October 4, 1957: Sputnik

October 4th, 2007
 

With Fear and Wonder in Its Wake, Sputnik Lifted Us Into the Future:

Fifty years ago, before most people living today were born, the beep-beep-beep of Sputnik was heard round the world. It was the sound of wonder and foreboding. Nothing would ever be quite the same again — in geopolitics, in science and technology, in everyday life and the capacity of the human species.

The Soviet Union had launched the first artificial satellite, a new moon, on Oct. 4, 1957. Climbing out of the terrestrial gravity well, rising above the atmosphere and into orbit, Sputnik crossed the threshold into a new dimension of human experience. People could now see their kind as spacefarers. Their enhanced mobility might someday prove as liberating as the first upright steps of hominid ancestors long ago.

The immediate reaction, though, reflected the dark concerns of a world in the grip of the cold war, a time of fear and division in which the two superpowers, the Soviet Union and the United States, stared each other down with the menace of mass destruction. Sputnik altered the nature and scope of the cold war.

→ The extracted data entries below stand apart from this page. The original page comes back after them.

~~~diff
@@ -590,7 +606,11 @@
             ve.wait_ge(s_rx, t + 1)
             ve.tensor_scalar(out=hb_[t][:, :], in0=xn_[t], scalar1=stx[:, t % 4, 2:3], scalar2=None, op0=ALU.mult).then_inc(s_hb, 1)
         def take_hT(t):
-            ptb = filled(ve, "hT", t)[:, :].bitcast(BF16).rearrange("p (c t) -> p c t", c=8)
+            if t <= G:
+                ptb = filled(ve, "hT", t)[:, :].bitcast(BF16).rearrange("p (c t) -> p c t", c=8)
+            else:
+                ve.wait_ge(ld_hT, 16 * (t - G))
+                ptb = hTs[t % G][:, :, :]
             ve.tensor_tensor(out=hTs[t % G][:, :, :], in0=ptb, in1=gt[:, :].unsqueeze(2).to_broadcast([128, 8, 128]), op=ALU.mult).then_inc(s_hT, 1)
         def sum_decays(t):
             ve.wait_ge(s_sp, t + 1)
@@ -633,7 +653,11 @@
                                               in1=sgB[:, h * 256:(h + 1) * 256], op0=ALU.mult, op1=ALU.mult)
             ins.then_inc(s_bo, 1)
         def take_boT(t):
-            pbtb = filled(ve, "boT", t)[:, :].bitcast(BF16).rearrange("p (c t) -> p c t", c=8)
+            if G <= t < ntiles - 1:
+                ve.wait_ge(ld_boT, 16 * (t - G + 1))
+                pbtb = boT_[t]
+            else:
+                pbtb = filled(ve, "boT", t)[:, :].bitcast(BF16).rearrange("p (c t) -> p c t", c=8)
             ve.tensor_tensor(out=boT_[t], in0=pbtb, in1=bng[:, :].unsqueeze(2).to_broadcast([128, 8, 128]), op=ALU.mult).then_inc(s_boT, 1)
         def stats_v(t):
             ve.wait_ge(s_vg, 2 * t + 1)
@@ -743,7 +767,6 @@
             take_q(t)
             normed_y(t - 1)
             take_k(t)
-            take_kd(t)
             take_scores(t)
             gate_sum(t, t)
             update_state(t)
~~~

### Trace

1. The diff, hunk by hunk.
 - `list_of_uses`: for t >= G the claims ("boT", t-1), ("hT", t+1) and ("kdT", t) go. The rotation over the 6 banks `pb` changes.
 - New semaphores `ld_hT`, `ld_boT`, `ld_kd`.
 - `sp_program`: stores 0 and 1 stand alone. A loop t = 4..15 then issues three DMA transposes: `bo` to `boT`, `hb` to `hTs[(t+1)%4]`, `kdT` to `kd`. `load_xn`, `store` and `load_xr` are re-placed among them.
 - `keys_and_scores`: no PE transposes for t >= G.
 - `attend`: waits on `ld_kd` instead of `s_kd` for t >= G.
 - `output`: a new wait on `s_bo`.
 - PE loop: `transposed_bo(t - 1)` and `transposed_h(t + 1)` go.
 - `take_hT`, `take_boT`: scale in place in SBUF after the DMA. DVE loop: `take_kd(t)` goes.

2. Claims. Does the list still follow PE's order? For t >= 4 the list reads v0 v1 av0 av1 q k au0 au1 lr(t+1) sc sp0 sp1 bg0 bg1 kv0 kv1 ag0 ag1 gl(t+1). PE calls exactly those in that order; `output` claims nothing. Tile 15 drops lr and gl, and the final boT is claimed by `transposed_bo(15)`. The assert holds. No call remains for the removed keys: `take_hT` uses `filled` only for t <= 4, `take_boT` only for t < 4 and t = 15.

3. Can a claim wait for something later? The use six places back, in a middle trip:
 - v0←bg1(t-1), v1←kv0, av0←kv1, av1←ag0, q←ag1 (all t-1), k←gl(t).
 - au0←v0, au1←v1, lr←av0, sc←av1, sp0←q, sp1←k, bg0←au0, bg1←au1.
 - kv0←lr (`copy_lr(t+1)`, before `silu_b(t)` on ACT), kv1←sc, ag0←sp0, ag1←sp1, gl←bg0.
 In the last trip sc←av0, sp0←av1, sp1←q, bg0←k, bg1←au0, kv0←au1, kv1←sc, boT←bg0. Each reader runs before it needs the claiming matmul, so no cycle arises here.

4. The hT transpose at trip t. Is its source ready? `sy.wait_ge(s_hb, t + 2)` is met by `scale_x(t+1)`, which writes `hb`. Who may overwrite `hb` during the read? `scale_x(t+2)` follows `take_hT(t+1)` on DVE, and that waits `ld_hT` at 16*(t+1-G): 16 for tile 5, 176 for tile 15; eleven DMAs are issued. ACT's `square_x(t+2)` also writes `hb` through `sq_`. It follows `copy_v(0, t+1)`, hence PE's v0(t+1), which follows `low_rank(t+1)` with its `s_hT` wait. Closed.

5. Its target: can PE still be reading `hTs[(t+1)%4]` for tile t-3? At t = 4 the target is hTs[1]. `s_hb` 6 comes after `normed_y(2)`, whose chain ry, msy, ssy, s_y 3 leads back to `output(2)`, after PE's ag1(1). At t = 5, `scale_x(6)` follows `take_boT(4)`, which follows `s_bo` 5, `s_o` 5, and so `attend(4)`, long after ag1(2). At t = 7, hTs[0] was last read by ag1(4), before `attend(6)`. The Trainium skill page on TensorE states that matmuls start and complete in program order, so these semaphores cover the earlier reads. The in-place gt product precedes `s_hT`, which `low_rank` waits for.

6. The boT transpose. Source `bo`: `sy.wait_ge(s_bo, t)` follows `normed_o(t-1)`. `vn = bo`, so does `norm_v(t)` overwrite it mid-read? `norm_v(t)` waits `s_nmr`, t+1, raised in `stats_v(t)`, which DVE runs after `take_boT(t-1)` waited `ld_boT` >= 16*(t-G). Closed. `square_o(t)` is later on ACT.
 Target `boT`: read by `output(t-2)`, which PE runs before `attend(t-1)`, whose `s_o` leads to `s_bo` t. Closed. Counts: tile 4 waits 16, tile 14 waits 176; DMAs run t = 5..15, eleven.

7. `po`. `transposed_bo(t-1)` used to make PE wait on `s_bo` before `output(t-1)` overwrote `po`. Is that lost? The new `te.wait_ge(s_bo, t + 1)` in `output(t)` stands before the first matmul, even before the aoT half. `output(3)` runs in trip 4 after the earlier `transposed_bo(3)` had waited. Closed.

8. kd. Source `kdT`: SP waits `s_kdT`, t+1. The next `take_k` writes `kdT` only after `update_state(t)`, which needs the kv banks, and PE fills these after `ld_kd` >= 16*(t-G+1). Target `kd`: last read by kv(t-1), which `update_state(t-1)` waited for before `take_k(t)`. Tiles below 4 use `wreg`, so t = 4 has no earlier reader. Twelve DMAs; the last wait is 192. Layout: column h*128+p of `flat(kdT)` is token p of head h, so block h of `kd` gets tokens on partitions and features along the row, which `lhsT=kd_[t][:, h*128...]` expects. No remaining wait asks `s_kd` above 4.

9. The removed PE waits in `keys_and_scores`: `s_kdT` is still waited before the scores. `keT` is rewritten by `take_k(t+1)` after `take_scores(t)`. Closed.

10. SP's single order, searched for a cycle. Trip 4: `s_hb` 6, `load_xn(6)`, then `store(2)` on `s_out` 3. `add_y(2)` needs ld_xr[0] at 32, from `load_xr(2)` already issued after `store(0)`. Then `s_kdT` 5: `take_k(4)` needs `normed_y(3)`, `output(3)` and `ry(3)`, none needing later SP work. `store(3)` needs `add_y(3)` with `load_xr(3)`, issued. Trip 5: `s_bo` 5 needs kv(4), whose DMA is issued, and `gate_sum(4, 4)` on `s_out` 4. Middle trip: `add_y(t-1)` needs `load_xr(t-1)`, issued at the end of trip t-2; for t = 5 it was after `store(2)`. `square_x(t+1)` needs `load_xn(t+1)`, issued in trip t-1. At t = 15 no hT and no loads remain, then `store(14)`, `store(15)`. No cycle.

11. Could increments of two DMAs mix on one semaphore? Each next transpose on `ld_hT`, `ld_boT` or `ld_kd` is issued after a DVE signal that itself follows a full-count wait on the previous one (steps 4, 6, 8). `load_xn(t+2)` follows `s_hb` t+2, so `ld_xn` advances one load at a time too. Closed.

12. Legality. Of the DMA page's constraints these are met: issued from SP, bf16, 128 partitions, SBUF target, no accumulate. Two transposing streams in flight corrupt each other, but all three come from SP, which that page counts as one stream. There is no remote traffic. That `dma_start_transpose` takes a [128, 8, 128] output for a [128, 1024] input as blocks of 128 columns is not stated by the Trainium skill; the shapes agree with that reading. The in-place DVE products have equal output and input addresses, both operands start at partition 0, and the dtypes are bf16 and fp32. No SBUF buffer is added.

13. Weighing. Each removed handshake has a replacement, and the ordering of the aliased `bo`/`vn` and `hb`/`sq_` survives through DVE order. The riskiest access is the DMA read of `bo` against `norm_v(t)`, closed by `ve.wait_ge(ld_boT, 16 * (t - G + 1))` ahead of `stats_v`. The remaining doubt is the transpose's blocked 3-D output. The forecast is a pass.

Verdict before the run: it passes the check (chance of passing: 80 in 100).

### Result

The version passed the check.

It was an unprepossessing agent of alarm. A simple sphere weighing just 184 pounds and not quite two feet wide, it had a highly polished surface of aluminum, the better to reflect sunlight and be visible from Earth. Two radio transmitters with whiskery antennas issued steady signals on frequencies that scientists and ham operators could pick up, and so confirm the achievement.

How Sputnik changed the world

When Sputnik was lifted into space on October 4, 1957, it was humankind’s first step into the final frontier.

The small aluminium sphere emitted a shrill signal and orbited the Earth for three months.

It was trumpeted by then Soviet leader Nikita Khrushchev as a conquest that made the capitalist world look at the Soviet Union in a different way.

He was right.

Shortly after, his American counterpart, John F Kennedy, upped the ante.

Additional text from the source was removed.